Google knows that iPhone users mean big business- so much so that it paid Apple $1bn to be the default iOS search engine in 2014.
The revelations come as part of court documents produced during Oracle’s lawsuit against Google for a long-running copyright dispute over Java on Android phones.
The documents show that Google paid Apple $1 billion in 2014 to be the preferred search engine on the iPhone, reported Bloomberg News.
Oracle’s lawyers also revealed that Apple and Google shared a portion of the revenue Google received from showing adverts to iOS users.
According to Oracle, “at one point in time” that share was 34% – although it wasn’t clear who got the larger end of that deal.
The payments kept Google as the default search engine for mobile Safari, allowing it to continue to cash in on iOS.
Being the default is important: when Apple switched from Google Maps to its own in-house team for the default map app on iPhones in 2012, the new app was criticised for its error-ridden maps.
Three years on, the default app was used three times as much as Google’s own app, according to Apple. That’s millions of users who Google can’t get data from or show adverts to.
The default search engine on Siri is Microsoft’s Bing, and that cannot be changed by the user.
Apple and Google both lobbied the court to strike the details of their search deal from court documents, Bloomberg reported, with Google arguing it was “highly sensitive.”
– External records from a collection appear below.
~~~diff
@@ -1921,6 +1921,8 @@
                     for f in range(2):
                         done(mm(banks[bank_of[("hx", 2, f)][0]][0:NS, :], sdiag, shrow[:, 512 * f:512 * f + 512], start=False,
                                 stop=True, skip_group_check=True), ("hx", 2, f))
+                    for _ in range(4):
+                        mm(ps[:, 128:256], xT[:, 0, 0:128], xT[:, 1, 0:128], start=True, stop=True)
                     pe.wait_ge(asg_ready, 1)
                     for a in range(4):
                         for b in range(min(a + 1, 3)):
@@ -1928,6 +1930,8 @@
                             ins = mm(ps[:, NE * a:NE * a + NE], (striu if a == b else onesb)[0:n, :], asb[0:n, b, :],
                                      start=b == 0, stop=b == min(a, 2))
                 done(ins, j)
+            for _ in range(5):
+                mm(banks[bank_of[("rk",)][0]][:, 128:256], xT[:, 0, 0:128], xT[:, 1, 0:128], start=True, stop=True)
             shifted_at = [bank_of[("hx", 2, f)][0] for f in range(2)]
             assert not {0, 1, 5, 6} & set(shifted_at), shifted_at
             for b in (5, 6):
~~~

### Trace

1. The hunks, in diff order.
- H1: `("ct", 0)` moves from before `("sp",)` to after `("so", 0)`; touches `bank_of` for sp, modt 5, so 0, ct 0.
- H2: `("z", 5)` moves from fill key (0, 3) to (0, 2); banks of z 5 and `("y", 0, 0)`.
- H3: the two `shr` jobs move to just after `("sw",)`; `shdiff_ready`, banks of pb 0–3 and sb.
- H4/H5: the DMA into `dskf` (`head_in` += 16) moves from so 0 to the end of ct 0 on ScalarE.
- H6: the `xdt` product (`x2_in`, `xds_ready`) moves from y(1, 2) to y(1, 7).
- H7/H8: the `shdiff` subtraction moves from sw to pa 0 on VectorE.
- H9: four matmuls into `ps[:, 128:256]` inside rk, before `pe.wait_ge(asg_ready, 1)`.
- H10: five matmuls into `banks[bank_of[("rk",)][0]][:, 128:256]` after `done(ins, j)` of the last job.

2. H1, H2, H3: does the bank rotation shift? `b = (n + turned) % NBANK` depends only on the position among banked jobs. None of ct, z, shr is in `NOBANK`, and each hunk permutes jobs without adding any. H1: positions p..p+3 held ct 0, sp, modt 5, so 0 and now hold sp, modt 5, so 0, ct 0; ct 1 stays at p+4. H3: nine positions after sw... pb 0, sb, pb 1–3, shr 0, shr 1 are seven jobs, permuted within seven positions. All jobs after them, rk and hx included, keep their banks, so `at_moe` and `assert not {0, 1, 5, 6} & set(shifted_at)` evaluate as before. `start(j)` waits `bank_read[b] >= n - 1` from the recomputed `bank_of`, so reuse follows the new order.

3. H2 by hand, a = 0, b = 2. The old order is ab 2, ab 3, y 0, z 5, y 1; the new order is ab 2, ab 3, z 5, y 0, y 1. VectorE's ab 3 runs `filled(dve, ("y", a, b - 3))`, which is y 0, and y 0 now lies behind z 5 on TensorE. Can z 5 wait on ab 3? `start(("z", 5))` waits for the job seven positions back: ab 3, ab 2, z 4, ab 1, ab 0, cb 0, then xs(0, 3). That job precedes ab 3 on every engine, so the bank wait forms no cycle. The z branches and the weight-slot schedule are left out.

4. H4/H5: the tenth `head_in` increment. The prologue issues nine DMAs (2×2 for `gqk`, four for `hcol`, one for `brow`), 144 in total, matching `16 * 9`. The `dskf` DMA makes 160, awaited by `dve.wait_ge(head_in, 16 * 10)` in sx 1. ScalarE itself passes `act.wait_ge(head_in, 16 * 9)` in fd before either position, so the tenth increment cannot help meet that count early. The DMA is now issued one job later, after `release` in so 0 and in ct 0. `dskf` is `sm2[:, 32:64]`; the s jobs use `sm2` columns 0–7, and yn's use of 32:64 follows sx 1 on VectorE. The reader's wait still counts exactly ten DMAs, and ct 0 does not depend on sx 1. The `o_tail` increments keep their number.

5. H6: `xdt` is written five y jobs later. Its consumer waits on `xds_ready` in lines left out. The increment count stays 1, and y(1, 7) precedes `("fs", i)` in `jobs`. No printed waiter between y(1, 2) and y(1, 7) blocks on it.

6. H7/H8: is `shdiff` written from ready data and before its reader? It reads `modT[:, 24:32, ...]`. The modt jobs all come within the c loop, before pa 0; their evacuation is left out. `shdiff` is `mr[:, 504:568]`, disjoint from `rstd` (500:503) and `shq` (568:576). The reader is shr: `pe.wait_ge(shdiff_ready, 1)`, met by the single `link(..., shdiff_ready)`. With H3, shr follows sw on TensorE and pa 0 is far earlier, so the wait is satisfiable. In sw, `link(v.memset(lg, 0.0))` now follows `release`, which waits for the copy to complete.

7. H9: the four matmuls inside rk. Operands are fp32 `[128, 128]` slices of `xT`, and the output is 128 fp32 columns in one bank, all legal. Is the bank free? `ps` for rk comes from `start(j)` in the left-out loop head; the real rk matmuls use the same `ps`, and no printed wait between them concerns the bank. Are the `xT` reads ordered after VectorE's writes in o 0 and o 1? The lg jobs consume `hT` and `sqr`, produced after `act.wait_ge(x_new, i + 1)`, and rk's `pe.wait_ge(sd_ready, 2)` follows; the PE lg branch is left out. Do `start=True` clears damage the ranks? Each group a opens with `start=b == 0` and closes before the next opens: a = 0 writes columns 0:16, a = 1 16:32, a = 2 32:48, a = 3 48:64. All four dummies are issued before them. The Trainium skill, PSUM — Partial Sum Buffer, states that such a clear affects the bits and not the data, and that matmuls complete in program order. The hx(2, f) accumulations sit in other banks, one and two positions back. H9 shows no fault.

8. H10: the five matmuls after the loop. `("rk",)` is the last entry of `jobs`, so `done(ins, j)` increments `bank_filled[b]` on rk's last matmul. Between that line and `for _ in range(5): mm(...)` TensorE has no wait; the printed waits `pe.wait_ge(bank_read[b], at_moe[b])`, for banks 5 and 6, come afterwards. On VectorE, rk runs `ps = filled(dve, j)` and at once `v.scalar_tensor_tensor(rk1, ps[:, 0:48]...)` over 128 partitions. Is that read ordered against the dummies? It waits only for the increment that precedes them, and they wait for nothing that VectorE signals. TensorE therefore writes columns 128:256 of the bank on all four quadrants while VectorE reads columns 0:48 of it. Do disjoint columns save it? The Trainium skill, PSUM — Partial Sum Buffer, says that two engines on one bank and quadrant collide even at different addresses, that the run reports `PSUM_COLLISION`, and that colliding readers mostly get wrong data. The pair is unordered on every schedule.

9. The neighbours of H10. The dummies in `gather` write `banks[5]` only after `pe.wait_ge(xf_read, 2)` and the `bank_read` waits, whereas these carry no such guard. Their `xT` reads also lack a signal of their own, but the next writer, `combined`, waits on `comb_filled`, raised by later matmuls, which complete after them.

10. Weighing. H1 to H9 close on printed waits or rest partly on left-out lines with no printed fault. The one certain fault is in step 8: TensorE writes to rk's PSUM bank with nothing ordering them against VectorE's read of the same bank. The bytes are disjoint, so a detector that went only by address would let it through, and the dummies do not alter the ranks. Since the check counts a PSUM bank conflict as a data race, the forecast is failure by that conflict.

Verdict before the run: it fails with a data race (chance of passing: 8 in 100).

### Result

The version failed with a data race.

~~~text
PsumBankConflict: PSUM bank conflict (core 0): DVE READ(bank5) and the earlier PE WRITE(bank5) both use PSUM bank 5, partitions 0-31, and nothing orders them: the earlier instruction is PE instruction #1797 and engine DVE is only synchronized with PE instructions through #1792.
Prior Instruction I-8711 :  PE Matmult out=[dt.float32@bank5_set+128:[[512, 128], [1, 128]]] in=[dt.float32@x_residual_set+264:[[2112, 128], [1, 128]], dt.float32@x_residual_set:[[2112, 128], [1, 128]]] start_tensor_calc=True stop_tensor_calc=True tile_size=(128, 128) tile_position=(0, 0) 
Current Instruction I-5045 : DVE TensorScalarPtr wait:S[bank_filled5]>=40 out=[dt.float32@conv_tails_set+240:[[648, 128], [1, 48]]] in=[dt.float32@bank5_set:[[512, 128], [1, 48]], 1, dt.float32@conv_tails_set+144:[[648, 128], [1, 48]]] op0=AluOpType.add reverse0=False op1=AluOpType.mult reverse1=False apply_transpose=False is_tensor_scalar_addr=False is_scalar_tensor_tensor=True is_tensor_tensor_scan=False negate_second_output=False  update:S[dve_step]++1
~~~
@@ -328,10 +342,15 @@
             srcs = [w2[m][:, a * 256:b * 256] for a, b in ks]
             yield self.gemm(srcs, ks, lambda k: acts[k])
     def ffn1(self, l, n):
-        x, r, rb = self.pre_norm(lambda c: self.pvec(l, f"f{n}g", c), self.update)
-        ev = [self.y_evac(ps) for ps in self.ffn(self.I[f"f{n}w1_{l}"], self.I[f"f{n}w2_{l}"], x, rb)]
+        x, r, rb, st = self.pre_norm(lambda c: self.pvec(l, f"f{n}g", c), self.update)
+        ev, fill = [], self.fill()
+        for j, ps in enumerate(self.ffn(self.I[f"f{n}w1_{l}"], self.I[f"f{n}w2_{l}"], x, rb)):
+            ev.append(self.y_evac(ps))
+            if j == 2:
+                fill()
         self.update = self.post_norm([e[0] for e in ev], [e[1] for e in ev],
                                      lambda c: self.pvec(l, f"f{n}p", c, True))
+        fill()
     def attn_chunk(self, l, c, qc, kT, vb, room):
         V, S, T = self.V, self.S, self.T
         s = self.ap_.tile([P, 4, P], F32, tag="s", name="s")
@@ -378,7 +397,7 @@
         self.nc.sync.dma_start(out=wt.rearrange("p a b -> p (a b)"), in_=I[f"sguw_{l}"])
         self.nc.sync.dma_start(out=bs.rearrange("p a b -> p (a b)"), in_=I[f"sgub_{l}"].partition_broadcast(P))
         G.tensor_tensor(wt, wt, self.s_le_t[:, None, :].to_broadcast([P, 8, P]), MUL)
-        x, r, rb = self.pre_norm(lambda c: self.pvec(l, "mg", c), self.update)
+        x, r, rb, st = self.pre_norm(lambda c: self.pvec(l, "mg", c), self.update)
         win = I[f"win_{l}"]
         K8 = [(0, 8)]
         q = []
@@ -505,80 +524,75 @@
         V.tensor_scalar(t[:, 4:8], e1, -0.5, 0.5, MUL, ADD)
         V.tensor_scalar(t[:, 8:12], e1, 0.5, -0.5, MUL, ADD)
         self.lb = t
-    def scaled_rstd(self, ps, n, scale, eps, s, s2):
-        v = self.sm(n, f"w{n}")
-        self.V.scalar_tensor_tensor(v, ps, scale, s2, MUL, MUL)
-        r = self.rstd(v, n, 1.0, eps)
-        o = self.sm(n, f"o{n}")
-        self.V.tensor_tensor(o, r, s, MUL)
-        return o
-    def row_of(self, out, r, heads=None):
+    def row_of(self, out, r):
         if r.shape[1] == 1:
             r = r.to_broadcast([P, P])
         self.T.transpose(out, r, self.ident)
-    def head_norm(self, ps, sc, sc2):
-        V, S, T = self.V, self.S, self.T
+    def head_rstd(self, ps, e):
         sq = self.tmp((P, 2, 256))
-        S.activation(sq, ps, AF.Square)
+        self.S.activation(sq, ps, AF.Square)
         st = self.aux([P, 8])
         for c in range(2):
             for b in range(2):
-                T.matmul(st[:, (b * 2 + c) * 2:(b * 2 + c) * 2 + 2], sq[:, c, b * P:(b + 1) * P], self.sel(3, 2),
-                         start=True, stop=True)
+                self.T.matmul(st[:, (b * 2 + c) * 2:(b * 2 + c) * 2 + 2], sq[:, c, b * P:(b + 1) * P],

When Google asked the court to hide the details of the deal, it said the information could hinder similar deals with other companies, indicating that Google has muscled its way into default status on other platforms as well.
The blockbuster deal between Apple and Google shows how Google, which made $66 billion in revenue in 2014, can keep buying its way to search supremacy against rivals.
There was a report in 2014 that Marissa Mayer, the CEO of Yahoo, was trying to get her own company’s product to be the default search engine on iPhones, but she did not succeed.